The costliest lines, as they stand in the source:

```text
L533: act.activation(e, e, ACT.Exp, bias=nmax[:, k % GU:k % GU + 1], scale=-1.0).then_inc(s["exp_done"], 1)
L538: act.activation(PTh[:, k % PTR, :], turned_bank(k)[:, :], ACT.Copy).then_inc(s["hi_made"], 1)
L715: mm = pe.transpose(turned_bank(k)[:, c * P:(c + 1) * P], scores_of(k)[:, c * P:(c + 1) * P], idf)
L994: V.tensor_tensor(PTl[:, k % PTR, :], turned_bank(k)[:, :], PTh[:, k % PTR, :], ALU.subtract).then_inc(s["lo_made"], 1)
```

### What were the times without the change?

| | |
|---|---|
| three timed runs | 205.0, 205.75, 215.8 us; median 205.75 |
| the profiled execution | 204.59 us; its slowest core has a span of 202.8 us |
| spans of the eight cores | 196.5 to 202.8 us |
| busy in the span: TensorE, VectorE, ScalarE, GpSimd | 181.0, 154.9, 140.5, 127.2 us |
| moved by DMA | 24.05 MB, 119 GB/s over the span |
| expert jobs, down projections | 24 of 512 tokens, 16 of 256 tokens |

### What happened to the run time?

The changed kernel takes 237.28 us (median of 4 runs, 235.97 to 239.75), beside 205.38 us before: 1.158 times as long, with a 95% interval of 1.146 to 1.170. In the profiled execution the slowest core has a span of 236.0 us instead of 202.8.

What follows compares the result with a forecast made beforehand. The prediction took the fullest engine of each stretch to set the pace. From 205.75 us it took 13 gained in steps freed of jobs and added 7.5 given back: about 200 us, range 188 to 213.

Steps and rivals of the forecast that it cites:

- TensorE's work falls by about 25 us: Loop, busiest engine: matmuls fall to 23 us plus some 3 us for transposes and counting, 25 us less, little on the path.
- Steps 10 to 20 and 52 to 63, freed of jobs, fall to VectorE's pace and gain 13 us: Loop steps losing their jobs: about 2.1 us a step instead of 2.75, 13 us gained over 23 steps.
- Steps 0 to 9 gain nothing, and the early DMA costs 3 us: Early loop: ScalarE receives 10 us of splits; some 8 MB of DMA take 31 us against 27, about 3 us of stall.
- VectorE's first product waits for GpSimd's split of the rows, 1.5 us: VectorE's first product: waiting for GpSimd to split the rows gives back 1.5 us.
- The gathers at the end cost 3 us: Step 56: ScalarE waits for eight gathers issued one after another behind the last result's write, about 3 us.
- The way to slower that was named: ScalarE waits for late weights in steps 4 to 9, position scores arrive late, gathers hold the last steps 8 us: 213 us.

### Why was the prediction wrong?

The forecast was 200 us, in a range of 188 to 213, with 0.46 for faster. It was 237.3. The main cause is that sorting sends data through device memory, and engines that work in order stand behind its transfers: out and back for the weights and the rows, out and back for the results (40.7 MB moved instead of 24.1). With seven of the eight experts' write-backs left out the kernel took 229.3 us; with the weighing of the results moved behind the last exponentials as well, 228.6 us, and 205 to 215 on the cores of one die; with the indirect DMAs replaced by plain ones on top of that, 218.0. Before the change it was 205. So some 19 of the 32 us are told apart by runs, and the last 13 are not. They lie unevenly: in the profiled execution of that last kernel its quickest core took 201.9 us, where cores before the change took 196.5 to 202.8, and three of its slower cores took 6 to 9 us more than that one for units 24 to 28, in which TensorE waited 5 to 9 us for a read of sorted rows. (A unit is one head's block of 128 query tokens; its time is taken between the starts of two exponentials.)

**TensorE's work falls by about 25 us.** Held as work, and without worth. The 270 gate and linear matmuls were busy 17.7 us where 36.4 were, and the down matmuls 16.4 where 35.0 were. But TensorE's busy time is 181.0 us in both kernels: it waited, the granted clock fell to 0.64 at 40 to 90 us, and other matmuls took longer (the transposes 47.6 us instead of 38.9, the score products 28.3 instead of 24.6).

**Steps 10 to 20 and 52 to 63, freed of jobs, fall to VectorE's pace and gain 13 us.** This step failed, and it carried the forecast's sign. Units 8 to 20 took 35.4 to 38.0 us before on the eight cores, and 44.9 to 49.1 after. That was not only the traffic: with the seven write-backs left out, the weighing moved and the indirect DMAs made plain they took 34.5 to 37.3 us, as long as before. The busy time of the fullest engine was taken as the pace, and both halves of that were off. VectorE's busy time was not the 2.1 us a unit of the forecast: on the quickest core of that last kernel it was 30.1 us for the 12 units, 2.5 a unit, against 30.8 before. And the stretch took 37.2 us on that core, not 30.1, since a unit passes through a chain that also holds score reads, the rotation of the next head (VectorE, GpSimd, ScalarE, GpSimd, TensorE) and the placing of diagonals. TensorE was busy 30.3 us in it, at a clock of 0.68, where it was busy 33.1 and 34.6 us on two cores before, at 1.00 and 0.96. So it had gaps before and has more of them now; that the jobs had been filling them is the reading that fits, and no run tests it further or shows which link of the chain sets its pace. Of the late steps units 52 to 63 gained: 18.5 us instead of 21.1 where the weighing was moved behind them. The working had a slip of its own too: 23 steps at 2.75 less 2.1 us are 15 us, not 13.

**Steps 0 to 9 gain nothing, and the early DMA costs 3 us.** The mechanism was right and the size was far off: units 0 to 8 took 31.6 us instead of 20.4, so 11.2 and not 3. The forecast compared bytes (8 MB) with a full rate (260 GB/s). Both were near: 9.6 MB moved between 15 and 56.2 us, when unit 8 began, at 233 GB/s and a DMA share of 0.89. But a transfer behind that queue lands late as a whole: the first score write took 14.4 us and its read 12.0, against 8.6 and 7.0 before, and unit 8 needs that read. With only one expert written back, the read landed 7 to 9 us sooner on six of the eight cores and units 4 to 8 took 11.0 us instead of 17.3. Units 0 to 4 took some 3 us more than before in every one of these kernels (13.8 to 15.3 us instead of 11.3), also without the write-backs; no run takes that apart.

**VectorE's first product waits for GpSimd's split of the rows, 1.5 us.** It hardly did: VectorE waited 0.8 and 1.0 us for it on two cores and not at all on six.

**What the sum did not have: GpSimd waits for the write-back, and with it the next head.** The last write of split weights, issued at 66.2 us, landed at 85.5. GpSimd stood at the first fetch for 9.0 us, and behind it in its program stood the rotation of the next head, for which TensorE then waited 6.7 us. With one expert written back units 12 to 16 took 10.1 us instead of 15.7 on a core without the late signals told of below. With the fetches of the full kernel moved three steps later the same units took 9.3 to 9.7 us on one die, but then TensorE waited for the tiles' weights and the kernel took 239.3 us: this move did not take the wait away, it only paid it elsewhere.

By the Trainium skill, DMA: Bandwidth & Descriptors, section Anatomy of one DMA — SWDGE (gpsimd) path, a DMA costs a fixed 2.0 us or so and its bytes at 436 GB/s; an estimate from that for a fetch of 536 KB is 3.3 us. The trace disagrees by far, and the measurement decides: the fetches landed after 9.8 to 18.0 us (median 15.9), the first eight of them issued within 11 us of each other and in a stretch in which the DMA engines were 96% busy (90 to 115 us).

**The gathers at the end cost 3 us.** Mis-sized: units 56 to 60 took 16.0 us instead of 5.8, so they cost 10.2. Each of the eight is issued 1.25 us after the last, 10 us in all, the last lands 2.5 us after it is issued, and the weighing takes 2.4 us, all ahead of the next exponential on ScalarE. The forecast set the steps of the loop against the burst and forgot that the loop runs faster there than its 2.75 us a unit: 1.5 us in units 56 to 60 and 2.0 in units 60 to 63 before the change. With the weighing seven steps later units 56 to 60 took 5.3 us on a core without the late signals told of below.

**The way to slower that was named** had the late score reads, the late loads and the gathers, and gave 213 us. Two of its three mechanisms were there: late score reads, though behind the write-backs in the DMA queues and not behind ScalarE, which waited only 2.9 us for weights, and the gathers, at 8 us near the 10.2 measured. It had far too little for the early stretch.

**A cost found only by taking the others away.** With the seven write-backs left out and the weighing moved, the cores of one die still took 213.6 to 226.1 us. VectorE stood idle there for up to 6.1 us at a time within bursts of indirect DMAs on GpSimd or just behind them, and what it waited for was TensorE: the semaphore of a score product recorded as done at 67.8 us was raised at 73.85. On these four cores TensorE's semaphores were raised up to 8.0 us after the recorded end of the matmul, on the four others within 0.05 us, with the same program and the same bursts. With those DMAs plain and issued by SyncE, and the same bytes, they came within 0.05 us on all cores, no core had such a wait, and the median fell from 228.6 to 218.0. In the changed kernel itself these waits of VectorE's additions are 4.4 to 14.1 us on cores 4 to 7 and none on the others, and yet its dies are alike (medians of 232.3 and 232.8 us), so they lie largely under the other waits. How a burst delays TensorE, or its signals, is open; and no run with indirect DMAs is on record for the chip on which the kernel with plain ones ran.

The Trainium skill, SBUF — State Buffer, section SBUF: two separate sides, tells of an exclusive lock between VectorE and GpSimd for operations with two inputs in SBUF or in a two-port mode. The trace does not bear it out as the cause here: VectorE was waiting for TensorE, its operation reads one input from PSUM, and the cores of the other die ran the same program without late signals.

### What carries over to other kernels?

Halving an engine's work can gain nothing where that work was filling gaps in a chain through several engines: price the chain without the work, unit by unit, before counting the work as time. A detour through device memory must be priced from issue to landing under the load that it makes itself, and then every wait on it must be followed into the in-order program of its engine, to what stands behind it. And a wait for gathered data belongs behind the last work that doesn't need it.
++++
Search the entries for "slowest" and copy out each line that has it.

◆ SOLUTION TO THIS PROBLEM
| the profiled execution | 204.59 us; its slowest core has a span of 202.8 us |
The changed kernel takes 237.28 us (median of 4 runs, 235.97 to 239.75), beside 205.38 us before: 1.158 times as long, with a 95% interval of 1.146 to 1.170. In the profiled execution the slowest core has a span of 236.0 us instead of 202.8.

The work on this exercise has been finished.